İşte o iki sözcük, o günden bugüne belleğime takılıp geldi, hatta bu köşede filmle birlikte yazı konusu bile oldu… Bazı filmler, bazı kitaplar tekrar tekrar izlemek, tekrar tekrar okumak içindir… Bunların illa “kült” eserler olması da gerekmez… Sizde uyandırdıkları, sizde bıraktıkları yeterlidir…

Les Choses de la Vie”de filmin adı ve oyuncularıydı beni etkileyen, ama konusu da öyle yabana atılır değildi… Bu nedenle birkaç satır olsun söz etmem gerekiyor:

Michel Piccoli karısı Lea Massari’yi sevgilisi Romy Schneider uğruna terk etmiştir. Bir trafik kazası geçirip öldüğünde (ki film, bu kazanın acıtıcı görüntüleriyle başlar) hastaneye gelen karısına eşyaları teslim edilir. Aralarında sevgiliye yazılmış bir mektup vardır: Kendisine aşkla bağlı genç kadına, karısına dönmeye karar verdiğini yazmıştır... Kalbi kırık eş bu mektupla kaybının acısını hafifletemese de buruk bir sevinç yaşarken, gözyaşları içinde hastaneye koşarak gelen genç kadını görür. Soylu bir davranışla mektubu ondan saklar ki daha fazla üzülmesin…
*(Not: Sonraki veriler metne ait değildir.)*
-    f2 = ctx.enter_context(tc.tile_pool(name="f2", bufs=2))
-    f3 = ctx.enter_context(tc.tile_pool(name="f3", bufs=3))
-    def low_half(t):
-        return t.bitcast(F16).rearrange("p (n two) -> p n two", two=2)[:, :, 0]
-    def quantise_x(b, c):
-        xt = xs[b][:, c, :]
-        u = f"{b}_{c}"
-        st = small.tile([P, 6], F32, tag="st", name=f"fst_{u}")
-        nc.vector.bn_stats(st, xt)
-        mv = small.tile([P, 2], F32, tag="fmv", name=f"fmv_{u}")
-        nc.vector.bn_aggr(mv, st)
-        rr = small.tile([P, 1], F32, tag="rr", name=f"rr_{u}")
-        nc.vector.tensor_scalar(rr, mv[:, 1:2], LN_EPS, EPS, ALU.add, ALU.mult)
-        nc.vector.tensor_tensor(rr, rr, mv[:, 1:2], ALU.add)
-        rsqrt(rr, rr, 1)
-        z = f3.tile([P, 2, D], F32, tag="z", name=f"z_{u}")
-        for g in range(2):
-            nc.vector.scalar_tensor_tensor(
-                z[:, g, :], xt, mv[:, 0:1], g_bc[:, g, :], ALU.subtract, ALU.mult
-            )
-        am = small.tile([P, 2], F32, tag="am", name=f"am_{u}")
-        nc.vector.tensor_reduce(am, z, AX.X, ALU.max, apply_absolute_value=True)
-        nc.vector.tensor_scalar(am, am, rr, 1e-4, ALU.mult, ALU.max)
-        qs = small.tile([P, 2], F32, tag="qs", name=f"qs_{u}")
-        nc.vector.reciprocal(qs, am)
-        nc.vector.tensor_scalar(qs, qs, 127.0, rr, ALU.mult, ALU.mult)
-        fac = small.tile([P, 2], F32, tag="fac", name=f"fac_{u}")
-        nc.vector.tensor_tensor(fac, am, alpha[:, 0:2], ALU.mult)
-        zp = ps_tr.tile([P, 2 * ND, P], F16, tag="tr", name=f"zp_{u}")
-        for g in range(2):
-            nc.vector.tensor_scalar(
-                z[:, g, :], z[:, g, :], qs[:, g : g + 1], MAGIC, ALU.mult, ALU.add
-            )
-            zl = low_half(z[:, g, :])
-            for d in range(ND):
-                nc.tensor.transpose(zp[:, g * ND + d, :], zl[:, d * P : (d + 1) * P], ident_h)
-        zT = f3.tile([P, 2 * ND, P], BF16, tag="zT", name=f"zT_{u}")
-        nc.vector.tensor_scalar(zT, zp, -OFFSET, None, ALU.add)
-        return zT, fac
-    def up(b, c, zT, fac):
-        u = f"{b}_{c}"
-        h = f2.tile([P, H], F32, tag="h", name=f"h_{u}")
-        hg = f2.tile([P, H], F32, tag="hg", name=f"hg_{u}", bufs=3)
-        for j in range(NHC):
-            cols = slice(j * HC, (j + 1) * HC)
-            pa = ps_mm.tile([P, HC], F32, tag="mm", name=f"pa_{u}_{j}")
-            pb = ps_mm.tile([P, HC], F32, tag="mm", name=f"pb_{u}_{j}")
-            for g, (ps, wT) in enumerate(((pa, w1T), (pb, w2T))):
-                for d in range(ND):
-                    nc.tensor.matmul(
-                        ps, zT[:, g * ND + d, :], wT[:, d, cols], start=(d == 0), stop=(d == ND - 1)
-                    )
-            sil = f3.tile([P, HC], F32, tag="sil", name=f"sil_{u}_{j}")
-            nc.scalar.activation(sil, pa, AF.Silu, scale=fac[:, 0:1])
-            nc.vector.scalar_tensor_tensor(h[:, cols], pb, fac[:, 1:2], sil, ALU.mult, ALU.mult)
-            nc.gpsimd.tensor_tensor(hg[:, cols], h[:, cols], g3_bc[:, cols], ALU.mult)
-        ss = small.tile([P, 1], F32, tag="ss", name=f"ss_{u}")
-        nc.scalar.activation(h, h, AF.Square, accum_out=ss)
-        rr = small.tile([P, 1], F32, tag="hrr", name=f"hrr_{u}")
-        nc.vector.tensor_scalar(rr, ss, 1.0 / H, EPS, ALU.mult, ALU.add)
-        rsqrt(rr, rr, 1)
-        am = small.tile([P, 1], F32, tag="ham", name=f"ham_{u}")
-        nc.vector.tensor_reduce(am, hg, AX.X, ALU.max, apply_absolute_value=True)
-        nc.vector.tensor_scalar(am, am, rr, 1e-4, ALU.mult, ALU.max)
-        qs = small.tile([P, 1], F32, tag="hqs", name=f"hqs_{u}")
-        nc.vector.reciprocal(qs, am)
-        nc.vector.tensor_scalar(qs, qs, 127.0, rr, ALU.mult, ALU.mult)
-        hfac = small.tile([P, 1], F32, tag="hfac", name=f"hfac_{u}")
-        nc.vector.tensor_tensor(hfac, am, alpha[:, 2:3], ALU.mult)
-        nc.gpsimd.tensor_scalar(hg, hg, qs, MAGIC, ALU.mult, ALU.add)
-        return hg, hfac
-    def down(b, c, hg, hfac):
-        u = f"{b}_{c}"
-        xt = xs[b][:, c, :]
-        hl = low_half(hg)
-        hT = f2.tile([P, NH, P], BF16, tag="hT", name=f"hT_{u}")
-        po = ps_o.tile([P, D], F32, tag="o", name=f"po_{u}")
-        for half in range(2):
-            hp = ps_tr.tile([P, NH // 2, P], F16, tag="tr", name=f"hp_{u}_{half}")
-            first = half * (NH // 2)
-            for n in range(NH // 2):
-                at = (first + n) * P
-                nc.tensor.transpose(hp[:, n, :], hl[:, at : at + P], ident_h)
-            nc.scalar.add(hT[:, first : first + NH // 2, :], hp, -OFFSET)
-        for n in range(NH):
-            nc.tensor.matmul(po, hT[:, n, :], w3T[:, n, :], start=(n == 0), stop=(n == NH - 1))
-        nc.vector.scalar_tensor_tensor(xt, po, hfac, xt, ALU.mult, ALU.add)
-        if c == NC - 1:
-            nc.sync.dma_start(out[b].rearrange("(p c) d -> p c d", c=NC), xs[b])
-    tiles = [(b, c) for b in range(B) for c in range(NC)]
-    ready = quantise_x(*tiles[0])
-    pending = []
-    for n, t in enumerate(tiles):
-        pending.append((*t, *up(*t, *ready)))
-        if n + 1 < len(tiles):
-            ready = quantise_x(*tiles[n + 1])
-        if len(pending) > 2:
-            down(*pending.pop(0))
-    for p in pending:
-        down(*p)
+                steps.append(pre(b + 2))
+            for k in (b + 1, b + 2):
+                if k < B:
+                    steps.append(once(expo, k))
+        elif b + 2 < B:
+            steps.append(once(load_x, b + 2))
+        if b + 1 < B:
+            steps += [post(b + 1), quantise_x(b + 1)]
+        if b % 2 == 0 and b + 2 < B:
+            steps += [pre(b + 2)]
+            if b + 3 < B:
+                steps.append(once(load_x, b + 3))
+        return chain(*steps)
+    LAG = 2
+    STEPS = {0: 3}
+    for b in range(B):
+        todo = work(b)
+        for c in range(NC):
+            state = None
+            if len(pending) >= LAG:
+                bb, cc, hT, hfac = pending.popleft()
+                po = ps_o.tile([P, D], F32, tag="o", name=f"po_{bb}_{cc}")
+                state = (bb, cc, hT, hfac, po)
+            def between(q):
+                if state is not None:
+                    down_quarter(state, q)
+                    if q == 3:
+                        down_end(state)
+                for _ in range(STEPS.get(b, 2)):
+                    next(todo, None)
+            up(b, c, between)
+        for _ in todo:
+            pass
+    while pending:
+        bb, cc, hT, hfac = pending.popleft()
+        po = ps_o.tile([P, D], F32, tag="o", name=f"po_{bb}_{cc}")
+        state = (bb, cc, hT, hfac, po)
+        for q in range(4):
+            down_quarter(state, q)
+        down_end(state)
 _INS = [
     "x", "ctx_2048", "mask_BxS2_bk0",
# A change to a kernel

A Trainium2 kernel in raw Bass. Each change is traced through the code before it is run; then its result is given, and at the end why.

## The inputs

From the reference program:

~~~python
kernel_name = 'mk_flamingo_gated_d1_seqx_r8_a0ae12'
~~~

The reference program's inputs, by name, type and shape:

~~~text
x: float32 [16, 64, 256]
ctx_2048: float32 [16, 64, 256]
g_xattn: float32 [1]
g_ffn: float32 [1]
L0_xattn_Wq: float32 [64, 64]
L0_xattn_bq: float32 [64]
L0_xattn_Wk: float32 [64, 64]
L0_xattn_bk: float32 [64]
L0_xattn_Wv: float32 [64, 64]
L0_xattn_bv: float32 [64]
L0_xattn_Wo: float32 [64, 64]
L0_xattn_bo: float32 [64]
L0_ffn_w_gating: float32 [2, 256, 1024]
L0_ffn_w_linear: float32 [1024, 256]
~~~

Kırıntı sözcüğünün peşine takılınca Grimm Kardeşler’in ünlü masalı da yerleşmişti aklıma; hani o umut kırıntılarının olduğu. Mutlaka okumuşsunuzdur, ama onu da özetleyeyim:

Bir zamanlar Hansel ve Gretel adında iki kardeş varmış. Anneleri onlar daha bebekken ölmüş. Oduncu olan babaları, anneleri öldükten birkaç yıl sonra tekrar evlenmiş. Oduncunun yeni karısı hali vakti yerinde bir aileden geliyormuş. Ormanın kıyısında virane bir kulübede oturmaktan ve kıt kanaat yaşamaktan nefret ediyormuş. Üstelik üvey çocuklarını da hiç sevmiyormuş.
Hansel ve Gretel çok soğuk bir kış gecesi, yataklarına yatmış uyumaya hazırlanırken, üvey annelerinin babalarına, “Çok az yiyeceğimiz kaldı. Eğer bu çocuklardan kurtulmazsak, hepimiz açlıktan öleceğiz” dediğini duymuşlar.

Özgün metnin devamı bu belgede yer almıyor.